#### ACTIVITY
Go through the records and filter out every line lacking the word "rows"; copy the lines that remain.

#### SOURCE MATERIAL

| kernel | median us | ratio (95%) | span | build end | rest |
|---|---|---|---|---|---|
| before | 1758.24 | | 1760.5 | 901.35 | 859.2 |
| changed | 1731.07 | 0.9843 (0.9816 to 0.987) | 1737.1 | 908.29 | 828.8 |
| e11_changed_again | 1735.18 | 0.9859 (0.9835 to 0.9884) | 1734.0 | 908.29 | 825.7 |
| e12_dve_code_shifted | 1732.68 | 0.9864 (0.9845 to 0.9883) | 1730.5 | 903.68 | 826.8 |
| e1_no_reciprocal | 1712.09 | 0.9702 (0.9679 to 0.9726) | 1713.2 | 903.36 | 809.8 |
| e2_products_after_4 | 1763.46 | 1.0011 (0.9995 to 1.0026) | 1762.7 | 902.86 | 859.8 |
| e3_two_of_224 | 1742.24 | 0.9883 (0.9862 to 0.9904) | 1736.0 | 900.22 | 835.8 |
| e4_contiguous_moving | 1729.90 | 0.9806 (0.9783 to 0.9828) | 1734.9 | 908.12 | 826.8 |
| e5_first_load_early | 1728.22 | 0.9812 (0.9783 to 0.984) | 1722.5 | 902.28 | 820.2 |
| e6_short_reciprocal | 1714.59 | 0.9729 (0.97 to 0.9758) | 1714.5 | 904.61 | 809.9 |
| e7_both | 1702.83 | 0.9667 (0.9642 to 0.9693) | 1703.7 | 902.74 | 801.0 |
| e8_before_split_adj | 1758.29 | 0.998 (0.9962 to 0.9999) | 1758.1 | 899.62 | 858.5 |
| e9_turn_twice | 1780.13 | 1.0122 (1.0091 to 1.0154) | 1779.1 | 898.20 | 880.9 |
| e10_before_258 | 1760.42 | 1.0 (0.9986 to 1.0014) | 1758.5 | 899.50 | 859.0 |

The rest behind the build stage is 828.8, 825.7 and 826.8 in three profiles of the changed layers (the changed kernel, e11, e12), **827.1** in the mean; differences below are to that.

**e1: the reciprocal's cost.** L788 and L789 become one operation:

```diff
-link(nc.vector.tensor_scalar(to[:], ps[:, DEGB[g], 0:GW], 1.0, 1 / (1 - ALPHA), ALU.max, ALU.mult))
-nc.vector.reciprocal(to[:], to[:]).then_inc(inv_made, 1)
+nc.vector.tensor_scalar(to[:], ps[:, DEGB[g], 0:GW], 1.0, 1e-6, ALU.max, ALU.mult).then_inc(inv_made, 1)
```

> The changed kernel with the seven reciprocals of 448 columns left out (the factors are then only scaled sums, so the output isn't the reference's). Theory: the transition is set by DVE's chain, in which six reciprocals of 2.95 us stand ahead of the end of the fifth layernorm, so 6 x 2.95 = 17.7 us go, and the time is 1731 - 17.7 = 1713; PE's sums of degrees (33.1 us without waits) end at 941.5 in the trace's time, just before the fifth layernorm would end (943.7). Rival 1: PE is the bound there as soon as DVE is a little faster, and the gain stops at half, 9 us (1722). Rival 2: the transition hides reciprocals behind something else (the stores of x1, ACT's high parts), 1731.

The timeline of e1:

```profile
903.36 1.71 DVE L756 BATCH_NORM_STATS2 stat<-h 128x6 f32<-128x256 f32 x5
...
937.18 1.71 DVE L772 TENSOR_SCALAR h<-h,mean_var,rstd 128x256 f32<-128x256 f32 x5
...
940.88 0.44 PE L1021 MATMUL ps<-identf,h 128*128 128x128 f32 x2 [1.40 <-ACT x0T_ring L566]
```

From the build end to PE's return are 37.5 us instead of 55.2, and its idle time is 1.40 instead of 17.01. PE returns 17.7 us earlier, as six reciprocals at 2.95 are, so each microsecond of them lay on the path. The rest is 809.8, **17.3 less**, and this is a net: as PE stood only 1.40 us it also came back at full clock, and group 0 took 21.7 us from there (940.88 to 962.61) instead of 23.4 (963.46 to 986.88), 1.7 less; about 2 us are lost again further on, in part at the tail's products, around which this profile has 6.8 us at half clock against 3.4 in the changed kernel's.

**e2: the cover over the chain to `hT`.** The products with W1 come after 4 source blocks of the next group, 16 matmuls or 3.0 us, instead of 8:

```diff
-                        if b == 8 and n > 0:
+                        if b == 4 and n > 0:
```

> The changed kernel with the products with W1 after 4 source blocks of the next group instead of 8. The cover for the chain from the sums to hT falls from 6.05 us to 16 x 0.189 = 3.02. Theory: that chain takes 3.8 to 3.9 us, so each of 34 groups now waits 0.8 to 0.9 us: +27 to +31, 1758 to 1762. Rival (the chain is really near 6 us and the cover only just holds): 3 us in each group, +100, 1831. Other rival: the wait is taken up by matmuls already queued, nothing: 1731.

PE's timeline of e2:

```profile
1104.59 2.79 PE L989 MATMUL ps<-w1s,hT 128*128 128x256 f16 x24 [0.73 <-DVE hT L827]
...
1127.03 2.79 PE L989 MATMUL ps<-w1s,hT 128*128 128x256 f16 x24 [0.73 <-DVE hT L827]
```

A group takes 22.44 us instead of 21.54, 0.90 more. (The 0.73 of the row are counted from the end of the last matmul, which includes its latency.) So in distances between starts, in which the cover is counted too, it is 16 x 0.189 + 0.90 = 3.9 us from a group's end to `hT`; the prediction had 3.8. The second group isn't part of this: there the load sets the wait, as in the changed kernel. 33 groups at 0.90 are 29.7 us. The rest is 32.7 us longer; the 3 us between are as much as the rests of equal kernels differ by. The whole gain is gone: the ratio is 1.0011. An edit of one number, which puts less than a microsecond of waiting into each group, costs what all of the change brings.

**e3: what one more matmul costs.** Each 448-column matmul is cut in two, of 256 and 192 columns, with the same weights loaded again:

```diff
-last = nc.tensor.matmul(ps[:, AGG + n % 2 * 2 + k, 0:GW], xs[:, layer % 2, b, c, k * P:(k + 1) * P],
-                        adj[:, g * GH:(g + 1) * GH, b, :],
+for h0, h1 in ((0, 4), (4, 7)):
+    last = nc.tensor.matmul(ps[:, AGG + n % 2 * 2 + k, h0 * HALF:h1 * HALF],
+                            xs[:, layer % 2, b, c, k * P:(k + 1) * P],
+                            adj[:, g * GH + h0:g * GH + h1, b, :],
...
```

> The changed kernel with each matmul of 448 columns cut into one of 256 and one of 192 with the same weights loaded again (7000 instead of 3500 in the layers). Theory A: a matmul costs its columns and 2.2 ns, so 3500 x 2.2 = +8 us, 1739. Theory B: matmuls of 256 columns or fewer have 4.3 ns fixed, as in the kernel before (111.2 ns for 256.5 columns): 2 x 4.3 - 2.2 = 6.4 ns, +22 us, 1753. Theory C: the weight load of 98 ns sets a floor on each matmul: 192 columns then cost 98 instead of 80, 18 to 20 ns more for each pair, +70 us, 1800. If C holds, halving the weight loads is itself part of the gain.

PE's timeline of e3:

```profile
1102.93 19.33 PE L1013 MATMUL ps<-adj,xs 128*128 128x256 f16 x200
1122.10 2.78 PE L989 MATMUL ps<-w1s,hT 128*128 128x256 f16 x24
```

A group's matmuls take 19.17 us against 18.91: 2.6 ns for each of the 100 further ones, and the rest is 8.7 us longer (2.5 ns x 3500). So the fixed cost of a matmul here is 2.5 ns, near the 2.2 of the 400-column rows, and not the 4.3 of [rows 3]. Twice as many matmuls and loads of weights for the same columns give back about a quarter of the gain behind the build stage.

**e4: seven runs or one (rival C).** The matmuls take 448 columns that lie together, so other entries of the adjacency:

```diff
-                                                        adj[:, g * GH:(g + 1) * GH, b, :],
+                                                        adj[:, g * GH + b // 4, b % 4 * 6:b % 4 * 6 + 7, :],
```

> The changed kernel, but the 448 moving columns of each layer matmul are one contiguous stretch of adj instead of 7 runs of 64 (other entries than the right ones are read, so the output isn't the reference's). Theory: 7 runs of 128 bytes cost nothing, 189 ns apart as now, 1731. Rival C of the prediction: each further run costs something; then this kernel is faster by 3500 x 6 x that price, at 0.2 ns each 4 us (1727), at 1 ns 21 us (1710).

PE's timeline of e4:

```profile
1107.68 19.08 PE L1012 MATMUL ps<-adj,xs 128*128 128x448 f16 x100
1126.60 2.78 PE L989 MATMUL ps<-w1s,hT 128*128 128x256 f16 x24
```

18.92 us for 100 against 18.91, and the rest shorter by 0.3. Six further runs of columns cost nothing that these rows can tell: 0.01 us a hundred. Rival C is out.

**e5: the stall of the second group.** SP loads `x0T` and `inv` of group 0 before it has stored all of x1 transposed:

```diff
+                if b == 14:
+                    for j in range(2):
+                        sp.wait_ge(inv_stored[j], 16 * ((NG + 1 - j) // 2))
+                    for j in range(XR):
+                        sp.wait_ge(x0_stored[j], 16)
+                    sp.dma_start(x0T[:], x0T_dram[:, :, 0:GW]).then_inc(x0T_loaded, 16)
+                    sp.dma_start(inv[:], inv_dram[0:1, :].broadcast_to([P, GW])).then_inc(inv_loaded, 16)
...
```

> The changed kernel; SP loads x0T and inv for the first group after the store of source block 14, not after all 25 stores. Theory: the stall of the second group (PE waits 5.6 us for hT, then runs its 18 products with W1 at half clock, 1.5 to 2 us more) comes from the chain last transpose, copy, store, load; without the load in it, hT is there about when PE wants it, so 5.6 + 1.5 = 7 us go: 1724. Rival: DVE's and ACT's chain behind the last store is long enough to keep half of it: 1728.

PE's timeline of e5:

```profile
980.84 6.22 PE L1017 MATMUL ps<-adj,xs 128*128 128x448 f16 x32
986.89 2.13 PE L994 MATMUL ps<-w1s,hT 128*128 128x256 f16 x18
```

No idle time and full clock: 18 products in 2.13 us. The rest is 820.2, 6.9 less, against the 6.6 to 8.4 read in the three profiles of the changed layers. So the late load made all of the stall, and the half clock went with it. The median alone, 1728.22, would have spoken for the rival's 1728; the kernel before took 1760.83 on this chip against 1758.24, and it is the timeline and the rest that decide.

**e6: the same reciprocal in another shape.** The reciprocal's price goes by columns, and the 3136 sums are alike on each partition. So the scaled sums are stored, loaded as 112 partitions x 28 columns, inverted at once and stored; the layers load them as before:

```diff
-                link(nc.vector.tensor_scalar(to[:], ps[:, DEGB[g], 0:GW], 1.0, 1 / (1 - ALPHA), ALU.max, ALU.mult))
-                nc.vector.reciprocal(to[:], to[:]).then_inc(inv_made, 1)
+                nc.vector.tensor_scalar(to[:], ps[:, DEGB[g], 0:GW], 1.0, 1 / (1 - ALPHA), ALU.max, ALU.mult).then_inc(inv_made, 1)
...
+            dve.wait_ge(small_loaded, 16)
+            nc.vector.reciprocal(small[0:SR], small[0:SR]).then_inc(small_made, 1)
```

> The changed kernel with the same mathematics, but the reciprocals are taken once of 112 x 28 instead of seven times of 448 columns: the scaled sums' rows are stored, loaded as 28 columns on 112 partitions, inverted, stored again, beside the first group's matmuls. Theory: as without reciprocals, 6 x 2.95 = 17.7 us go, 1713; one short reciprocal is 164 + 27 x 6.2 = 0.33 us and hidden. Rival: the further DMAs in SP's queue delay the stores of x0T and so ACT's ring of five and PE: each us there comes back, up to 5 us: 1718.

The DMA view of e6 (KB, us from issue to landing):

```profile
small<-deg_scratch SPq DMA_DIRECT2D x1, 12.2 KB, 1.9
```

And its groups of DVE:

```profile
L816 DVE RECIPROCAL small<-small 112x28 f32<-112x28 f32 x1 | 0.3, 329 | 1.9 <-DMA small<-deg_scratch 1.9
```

#### RESPONSE
A group's matmuls take 19.17 us against 18.91: 2.6 ns for each of the 100 further ones, and the rest is 8.7 us longer (2.5 ns x 3500). So the fixed cost of a matmul here is 2.5 ns, near the 2.2 of the 400-column rows, and not the 4.3 of [rows 3]. Twice as many matmuls and loads of weights for the same columns give back about a quarter of the gain behind the build stage.
18.92 us for 100 against 18.91, and the rest shorter by 0.3. Six further runs of columns cost nothing that these rows can tell: 0.01 us a hundred. Rival C is out.
> The changed kernel with the same mathematics, but the reciprocals are taken once of 112 x 28 instead of seven times of 448 columns: the scaled sums' rows are stored, loaded as 28 columns on 112 partitions, inverted, stored again, beside the first group's matmuls. Theory: as without reciprocals, 6 x 2.95 = 17.7 us go, 1713; one short reciprocal is 164 + 27 x 6.2 = 0.33 us and hidden. Rival: the further DMAs in SP's queue delay the stores of x0T and so ACT's ring of five and PE: each us there comes back, up to 5 us: 1718.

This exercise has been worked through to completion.